John Fordham 

Christian Scott review – African-American roots, vividly contemporary

The New Orleans trumpeter's resourceful sextet includes Elena Pinderhughes – the most exciting jazz flautist to have emerged in years, says John Fordham
  
  

Christian Scott in New York, 2013
Cannily balanced set … Christian Scott. Photograph: Jack Vartoogian/Getty Images Photograph: Jack Vartoogian/Getty Images

Though Christian Scott digs deep into his African-American roots (nowadays he prefers the name Christian aTunde Adjuah), the 31-year-old New Orleans trumpeter proselytises lightly – peppering mini-orations on slavery and American race-relations with gags, street-banter and vibrantly contemporary musical illustration. Scott is visiting the UK with a resourceful sextet, including his vocalist wife, Isadora Mendez-Scott, and rising star 19-year-old Elena Pinderhughes, the most exciting and creatively assured jazz flautist to have emerged in years.
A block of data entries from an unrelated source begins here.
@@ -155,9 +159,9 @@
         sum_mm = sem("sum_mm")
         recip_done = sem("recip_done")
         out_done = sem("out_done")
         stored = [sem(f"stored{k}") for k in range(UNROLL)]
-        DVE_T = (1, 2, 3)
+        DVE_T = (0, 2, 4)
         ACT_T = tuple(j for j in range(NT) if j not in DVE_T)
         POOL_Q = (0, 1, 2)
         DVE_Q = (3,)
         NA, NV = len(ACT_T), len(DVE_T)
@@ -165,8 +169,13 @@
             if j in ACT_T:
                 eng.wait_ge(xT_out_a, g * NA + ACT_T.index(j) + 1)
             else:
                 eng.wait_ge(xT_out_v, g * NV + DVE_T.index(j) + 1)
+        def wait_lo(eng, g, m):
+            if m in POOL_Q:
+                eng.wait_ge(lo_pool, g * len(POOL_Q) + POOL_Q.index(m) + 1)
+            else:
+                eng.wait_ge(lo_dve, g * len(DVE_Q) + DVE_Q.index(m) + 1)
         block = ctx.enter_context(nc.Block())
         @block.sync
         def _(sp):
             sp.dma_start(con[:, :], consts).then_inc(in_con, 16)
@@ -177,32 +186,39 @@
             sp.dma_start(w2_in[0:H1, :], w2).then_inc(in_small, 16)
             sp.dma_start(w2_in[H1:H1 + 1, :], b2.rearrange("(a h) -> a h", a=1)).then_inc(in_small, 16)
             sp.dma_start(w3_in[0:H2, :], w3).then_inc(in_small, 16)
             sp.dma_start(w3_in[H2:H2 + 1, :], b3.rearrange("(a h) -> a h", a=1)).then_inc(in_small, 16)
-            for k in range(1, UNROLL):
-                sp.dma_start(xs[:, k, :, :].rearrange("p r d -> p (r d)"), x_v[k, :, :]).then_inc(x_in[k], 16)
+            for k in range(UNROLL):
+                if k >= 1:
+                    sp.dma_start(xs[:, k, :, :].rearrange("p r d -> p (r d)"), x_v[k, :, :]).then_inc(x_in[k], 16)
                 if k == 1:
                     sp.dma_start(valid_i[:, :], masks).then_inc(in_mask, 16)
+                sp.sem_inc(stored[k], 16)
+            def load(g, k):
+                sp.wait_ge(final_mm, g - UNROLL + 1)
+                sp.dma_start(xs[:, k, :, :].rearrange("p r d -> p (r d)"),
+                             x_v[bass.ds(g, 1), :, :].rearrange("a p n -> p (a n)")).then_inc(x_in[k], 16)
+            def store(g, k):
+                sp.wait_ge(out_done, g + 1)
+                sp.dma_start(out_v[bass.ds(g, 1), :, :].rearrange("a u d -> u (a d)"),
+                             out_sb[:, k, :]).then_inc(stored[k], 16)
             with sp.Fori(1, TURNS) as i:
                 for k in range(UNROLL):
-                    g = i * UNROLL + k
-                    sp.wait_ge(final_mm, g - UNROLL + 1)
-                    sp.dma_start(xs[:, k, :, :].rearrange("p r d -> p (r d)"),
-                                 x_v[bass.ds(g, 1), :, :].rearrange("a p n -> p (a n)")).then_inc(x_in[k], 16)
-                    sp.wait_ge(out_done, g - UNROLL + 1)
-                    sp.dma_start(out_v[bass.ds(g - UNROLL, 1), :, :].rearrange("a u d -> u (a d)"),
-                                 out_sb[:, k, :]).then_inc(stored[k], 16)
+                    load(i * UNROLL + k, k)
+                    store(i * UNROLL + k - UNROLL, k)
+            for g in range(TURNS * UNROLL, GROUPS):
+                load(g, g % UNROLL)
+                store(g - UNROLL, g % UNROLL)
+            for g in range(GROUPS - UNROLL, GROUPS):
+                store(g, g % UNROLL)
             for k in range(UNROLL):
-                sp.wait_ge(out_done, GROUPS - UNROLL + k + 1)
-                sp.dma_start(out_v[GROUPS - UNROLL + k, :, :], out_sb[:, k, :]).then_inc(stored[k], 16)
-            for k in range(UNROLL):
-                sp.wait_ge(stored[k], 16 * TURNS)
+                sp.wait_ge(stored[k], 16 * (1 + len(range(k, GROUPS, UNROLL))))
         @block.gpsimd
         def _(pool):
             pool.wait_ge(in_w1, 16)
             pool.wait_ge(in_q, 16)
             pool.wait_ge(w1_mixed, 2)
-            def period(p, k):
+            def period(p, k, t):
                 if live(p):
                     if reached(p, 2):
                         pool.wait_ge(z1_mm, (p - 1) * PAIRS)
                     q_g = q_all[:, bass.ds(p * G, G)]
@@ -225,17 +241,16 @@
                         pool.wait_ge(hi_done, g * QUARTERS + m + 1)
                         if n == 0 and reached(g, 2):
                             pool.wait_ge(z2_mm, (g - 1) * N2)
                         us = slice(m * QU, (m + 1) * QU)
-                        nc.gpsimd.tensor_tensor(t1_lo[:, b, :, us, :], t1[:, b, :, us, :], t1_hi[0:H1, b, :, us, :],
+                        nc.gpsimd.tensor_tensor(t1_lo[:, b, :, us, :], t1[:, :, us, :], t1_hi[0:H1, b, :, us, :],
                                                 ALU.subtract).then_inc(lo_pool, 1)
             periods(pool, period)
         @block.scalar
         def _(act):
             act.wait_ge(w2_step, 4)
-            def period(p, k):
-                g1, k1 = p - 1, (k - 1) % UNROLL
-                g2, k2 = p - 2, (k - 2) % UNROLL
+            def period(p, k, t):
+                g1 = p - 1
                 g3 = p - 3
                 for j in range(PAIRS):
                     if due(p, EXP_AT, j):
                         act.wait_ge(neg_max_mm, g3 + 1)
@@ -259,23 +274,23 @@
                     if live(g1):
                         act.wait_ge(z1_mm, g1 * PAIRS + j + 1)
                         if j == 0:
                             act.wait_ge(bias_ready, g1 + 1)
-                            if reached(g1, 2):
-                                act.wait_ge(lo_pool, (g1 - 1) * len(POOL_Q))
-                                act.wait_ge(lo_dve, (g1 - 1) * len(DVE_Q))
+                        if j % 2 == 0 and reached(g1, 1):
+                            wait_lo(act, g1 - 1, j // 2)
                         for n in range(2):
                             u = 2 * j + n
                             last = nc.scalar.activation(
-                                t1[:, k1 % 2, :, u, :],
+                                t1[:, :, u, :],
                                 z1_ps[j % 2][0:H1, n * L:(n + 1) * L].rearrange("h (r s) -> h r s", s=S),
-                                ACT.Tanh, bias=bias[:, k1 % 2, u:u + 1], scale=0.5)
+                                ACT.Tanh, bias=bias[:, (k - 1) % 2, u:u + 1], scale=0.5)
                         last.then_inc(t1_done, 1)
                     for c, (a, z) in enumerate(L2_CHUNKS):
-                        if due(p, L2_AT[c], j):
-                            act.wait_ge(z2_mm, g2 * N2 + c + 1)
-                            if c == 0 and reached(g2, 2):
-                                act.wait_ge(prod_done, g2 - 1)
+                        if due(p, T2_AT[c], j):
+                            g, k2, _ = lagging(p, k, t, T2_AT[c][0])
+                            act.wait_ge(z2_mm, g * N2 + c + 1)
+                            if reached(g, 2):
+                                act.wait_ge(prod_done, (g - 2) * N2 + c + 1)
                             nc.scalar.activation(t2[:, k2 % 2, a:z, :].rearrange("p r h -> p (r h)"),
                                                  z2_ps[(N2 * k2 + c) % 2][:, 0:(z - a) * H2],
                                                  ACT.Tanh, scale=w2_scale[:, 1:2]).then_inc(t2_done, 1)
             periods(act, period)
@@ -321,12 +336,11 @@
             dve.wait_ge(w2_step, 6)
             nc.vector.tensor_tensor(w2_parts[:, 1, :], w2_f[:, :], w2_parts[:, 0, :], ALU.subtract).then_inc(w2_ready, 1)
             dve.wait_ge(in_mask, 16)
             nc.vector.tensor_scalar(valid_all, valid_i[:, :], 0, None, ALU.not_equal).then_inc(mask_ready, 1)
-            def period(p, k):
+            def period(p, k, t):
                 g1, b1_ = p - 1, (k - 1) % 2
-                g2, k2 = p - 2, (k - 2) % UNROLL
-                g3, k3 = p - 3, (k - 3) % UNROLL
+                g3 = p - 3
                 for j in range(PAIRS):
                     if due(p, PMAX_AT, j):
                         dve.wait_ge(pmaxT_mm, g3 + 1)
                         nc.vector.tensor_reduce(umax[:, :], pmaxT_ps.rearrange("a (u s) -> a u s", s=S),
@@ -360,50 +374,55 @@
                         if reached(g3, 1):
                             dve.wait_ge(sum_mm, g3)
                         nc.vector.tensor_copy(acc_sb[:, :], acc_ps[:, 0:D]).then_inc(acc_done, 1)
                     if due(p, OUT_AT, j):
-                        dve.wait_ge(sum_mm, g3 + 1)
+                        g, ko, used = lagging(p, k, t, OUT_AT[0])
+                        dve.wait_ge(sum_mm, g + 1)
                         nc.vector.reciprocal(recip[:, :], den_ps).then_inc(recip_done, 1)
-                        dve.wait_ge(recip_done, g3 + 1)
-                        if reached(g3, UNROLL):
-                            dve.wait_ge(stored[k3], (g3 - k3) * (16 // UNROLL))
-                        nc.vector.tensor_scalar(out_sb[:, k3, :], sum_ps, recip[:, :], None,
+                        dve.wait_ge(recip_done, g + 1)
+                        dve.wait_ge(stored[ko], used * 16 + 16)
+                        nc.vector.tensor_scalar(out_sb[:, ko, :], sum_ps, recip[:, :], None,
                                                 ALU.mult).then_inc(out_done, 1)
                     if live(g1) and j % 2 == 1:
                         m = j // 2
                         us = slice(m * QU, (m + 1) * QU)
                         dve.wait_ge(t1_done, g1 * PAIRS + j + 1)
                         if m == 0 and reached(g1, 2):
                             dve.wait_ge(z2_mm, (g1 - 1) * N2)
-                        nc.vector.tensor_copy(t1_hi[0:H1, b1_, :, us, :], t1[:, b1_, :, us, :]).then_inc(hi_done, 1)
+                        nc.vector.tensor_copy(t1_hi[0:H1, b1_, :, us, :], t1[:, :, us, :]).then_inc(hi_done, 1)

Miles Davis, early New Orleans brass exhortations, Latin music, neo-soul and Radiohead all influence Scott, and his Jazz Cafe set cannily balanced all these and more. He opened with New Orleanian Love Song – inspired by stories of early collaborations between Native Americans and black slaves. An intro of staccato motifs and rumbling percussion developed into an Afro-Latin pulse with tight flute-brass dialogues, and a slow soul-anthem, mimicked by the crowd. The Latin-inflected twister Jihad Joe cruised for a while on the deft riffing of pianist Lawrence Fields, bassist Kris Funn and drummer Corey Fonville before the leader began swerving between flaring New Orleans-inspired outbursts and more cryptic, electric-Miles phrasing. The reflectiveness of Thom Yorke's The Eraser brought a mix of windy swoops and flawlessly timed runs from Pinderhughes. Mendez-Scott then returned for a patiently imploring R&B vocal embroidered by the soul-sax alto of Braxton Cook, and Ku-Klux Klan Police Department, with its tension between soft horn harmonies and urgent percussion, brought exhortatory fierceness and darkly insinuating low sounds from Scott.

He talked too much for a 90-minute set – a luggage-transit glitch had lost several instruments, and probably made a hole in this new group's planned repertoire. But it's an independent outfit under very independent direction, and hopefully it can reconvene often enough to grow.